RP Holdings Class C Special Interest Held by EPA Holdings

EPA Holdings, an affiliate of the Manager, is entitled to Equity Performance Awards (as defined below) through its RP Holdings Class C Special Interest based on our performance, as determined on a portfolio-by-portfolio basis. Investments made during each two-year period are grouped together as separate portfolios (each, a “Portfolio”). Subject to certain conditions, at the end of each fiscal quarter, EPA Holdings is entitled to a distribution from RP Holdings in respect of each Portfolio equal to 20% of the Net Economic Profit (defined as the aggregate cash receipts for all new portfolio investments in such Portfolio less Total Expenses (defined as interest expense, operating expense and recovery of acquisition cost in respect of such Portfolio)) for such Portfolio for the applicable measuring period (the “Equity Performance Awards”).
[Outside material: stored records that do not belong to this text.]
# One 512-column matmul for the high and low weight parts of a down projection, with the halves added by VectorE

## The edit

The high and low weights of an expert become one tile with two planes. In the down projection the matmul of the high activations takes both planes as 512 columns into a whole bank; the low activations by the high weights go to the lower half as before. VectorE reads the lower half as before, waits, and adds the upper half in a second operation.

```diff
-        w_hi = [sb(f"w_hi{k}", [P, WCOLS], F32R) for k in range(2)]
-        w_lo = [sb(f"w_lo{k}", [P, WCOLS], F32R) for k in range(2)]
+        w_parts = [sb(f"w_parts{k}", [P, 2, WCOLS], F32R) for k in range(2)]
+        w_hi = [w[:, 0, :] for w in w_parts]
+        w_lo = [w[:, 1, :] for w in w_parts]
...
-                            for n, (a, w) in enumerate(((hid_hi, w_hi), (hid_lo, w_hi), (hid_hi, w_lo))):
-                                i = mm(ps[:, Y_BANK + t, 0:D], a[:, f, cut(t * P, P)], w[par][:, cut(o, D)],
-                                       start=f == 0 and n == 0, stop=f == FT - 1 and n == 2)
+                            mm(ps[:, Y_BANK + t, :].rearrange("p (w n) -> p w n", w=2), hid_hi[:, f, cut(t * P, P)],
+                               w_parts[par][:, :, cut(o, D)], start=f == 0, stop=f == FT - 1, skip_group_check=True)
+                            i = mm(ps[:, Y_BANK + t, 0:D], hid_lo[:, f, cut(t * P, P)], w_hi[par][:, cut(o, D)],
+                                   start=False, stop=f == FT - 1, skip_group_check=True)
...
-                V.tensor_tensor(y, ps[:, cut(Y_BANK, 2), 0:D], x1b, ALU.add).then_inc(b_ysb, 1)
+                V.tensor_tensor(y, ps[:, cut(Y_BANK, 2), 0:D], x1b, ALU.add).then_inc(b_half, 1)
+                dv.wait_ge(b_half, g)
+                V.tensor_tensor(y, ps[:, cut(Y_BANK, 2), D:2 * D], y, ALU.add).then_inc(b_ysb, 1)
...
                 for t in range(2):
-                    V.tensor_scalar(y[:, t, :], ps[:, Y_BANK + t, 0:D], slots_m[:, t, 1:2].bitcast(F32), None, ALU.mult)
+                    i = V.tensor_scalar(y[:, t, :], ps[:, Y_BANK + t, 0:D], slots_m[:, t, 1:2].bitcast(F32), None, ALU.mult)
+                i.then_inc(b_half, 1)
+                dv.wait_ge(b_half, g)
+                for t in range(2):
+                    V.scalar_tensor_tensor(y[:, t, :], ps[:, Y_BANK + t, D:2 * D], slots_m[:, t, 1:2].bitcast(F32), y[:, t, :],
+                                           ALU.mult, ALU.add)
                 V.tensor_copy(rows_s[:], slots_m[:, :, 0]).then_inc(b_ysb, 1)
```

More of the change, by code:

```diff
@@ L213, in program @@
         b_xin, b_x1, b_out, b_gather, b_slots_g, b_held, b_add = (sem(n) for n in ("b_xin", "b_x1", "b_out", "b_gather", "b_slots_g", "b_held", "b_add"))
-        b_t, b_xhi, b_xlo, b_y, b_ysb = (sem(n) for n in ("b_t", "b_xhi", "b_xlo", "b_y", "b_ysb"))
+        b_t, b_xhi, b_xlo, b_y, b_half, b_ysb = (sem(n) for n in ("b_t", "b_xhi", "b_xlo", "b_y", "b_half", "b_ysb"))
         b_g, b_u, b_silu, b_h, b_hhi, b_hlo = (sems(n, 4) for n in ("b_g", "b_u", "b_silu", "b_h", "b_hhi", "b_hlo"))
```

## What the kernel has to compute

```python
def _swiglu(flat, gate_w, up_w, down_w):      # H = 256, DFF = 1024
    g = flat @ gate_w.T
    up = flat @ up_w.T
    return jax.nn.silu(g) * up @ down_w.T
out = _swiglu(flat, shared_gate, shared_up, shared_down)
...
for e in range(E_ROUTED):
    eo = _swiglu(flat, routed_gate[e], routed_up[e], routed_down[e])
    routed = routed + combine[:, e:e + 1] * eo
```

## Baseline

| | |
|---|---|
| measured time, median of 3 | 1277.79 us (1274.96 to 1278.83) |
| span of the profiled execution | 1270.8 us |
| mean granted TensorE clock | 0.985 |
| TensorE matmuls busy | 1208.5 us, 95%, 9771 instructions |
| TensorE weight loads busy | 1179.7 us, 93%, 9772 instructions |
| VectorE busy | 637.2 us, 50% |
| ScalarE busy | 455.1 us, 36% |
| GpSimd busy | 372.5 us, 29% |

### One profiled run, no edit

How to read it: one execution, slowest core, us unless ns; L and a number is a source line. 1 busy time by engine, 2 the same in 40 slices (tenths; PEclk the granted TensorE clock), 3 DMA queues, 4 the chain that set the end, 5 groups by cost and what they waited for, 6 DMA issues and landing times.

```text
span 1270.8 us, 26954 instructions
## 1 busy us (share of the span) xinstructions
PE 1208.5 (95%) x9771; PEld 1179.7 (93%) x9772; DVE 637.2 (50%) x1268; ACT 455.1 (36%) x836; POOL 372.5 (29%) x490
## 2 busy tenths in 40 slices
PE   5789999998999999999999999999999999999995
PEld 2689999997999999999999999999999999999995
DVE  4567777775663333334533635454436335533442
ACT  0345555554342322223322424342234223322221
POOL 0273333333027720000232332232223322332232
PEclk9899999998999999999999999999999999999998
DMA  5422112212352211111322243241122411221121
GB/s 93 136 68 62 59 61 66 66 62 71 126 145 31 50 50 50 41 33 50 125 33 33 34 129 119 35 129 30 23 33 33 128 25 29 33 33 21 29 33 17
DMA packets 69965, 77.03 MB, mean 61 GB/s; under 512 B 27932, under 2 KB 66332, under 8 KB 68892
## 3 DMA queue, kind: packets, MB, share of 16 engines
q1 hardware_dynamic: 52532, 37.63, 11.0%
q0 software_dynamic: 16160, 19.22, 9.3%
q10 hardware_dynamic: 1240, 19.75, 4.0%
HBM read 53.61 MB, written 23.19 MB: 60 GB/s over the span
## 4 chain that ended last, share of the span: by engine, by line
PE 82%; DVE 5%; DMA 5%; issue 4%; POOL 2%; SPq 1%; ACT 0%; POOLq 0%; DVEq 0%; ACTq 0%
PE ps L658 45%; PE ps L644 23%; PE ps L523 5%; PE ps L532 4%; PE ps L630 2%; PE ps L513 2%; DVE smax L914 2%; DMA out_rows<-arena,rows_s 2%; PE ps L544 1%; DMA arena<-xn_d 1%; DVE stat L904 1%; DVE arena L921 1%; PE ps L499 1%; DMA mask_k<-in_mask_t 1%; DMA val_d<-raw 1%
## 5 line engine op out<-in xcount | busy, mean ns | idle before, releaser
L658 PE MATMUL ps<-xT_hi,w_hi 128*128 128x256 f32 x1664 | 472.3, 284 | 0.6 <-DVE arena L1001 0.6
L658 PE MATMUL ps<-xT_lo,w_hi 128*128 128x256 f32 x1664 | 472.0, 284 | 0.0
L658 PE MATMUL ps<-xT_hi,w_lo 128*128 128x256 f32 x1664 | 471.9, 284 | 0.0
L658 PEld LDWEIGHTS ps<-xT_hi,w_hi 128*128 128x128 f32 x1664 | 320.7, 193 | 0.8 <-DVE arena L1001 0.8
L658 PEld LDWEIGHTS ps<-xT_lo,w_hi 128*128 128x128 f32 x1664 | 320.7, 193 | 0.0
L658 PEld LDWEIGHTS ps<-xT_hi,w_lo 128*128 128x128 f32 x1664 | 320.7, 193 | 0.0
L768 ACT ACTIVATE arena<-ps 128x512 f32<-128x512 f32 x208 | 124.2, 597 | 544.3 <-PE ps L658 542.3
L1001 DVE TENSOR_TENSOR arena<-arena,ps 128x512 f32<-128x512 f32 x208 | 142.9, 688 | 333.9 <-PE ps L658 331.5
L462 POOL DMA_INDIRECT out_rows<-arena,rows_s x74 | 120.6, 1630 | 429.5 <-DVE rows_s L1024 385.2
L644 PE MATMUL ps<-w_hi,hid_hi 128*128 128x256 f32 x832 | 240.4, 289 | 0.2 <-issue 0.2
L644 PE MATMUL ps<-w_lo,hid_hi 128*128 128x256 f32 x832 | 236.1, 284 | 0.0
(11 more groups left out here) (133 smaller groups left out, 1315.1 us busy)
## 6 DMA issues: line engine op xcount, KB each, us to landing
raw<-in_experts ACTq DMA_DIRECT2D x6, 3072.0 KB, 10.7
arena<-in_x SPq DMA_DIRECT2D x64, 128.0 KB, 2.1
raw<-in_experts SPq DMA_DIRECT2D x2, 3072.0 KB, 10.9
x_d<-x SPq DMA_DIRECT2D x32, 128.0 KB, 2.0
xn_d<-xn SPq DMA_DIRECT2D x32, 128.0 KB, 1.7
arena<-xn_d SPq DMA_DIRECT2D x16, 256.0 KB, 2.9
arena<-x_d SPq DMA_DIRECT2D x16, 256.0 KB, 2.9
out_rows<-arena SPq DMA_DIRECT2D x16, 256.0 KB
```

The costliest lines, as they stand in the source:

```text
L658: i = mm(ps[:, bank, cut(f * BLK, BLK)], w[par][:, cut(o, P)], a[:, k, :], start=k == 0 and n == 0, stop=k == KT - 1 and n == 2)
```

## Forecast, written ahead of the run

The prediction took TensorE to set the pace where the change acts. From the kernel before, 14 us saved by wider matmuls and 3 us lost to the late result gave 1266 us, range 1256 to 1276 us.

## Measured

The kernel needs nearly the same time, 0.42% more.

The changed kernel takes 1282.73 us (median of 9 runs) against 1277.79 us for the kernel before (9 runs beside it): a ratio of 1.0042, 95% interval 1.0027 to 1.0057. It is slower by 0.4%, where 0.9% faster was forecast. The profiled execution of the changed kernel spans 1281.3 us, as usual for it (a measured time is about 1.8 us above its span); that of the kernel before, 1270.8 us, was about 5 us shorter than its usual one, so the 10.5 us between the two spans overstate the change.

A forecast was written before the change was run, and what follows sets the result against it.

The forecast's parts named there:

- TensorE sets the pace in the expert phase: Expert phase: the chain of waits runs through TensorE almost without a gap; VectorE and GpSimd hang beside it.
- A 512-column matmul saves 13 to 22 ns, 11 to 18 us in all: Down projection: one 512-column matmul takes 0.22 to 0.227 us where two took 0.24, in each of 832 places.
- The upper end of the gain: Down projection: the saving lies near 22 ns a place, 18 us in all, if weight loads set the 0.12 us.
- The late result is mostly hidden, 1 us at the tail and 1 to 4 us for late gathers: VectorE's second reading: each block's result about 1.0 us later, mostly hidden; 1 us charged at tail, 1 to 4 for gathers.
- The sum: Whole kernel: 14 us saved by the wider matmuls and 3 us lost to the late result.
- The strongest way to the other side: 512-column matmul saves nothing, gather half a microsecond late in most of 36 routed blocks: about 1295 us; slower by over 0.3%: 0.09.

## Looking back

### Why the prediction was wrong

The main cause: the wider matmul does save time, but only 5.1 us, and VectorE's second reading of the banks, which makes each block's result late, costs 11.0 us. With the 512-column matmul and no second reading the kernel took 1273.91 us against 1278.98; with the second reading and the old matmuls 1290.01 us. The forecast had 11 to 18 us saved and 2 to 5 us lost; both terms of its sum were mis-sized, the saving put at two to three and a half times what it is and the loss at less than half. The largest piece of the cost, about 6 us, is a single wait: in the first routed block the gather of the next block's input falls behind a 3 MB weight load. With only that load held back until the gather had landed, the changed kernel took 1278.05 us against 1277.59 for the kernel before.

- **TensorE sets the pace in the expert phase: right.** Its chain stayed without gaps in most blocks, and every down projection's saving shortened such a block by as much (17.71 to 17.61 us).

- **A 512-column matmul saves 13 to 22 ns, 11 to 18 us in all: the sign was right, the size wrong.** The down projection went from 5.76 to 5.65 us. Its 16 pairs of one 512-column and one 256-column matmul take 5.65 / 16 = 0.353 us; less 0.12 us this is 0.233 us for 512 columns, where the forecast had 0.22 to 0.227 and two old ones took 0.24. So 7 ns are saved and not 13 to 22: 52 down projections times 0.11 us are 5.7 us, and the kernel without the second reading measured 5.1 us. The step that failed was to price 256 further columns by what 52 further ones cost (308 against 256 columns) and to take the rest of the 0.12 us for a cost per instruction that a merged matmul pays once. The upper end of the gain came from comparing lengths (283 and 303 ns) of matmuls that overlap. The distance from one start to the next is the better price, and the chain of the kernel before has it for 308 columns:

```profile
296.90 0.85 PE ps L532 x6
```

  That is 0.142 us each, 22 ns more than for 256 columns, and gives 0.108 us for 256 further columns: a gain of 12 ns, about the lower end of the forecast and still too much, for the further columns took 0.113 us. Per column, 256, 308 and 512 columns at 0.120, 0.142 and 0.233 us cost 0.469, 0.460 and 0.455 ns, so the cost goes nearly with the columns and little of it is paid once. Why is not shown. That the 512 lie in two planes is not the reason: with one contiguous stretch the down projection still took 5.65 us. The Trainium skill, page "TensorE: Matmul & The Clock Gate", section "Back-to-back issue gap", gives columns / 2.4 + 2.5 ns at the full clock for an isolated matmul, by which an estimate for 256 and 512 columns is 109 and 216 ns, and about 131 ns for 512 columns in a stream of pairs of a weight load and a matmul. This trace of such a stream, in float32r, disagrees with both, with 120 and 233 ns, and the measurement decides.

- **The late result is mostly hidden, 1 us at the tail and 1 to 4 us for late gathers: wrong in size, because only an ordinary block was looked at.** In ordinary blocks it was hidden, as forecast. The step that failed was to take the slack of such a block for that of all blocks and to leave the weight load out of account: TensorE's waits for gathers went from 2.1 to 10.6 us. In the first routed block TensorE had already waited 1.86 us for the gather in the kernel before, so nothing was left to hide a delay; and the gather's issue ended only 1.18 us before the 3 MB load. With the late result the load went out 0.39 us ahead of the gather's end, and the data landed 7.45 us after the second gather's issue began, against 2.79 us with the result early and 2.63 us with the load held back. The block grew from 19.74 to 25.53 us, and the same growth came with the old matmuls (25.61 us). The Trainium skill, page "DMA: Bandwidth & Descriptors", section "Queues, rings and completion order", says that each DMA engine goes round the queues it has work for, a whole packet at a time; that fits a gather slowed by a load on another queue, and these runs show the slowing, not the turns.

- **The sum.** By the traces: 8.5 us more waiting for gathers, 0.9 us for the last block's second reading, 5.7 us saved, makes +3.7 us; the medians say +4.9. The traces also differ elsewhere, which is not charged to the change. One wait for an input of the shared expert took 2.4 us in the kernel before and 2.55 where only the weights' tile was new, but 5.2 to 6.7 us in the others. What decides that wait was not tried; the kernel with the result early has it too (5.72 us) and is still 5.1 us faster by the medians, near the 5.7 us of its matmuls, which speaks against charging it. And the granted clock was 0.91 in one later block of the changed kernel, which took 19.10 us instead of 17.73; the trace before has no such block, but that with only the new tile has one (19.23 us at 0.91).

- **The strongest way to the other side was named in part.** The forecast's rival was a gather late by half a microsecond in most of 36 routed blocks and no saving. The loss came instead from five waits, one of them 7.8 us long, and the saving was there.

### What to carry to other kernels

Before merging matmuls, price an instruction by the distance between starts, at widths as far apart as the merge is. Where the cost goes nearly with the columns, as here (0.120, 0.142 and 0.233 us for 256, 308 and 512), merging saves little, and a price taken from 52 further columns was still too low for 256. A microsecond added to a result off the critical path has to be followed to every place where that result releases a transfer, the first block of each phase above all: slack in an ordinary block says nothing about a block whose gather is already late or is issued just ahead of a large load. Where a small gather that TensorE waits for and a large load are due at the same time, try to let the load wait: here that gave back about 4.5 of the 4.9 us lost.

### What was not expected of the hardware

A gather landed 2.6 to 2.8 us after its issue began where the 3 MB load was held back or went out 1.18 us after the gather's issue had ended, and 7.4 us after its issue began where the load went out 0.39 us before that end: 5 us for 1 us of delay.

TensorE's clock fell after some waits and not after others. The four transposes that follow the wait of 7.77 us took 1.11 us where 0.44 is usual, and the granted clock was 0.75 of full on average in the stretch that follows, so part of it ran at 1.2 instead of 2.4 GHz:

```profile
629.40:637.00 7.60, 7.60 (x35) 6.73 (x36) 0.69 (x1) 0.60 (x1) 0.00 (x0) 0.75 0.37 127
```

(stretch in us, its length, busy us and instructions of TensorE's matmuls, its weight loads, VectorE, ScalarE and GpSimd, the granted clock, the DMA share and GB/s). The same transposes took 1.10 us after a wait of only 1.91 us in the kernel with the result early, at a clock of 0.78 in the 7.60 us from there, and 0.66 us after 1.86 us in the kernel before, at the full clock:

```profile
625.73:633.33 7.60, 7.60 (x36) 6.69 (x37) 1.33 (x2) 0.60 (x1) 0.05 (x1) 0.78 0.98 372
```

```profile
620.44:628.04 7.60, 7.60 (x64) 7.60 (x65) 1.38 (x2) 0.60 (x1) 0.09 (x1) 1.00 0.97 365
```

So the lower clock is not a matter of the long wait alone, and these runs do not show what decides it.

The Equity Performance Awards will be allocated to EPA Holdings, as the holder of the RP Holdings Class C Special Interest, and recorded as Net income attributable to non-controlling interests in the condensed consolidated statements of operations.

The Equity Performance Awards will be payable in RP Holdings Class B Interests that will be exchanged upon issuance for Class A ordinary shares. EPA Holdings may also receive a periodic cash advance in respect of the RP Holdings Class C Special Interest to the extent necessary for EPA Holdings or any of its beneficial owners to pay when due any income tax imposed on it or them as a result of holding such RP Holdings Class C Special Interest. The Equity Performance Awards will be reflected as a transaction between equity holders in the condensed consolidated statements of shareholders’ equity and related periodic cash distributions will be presented as a financing activity in the condensed consolidated statements of cash flows. We do not expect any material Equity Performance Awards to be payable until certain performance conditions discussed above are met. Similarly, we do not expect any material income to be allocated to EPA Holdings until such performance conditions are met.
Dividends

The holders of Class A ordinary shares are entitled to receive dividends subject to approval by our board of directors. The holders of Class B ordinary shares do not have any rights to receive dividends; however, RP Holdings Class B Interests are entitled to dividends and distributions from RP Holdings. In the first nine months of 2024, we declared and paid three quarterly cash dividends of $0.21 per Class A ordinary share in an aggregate amount of $282.8 million to holders of our Class A ordinary shares.

2020 Independent Directors Equity Incentive Plan and Share-based Compensation

On June 15, 2020, our 2020 Independent Director Equity Incentive Plan was approved and became effective, whereby 800 thousand Class A ordinary shares were authorized for issuance in the form of RSUs to our independent directors. RSUs granted under the plan generally vest over one year with the associated share-based compensation expense recorded as part of General and administrative expenses in the condensed consolidated statements of operations. In the third quarter and first nine months of 2024 and 2023, we did not recognize material share-based compensation expenses.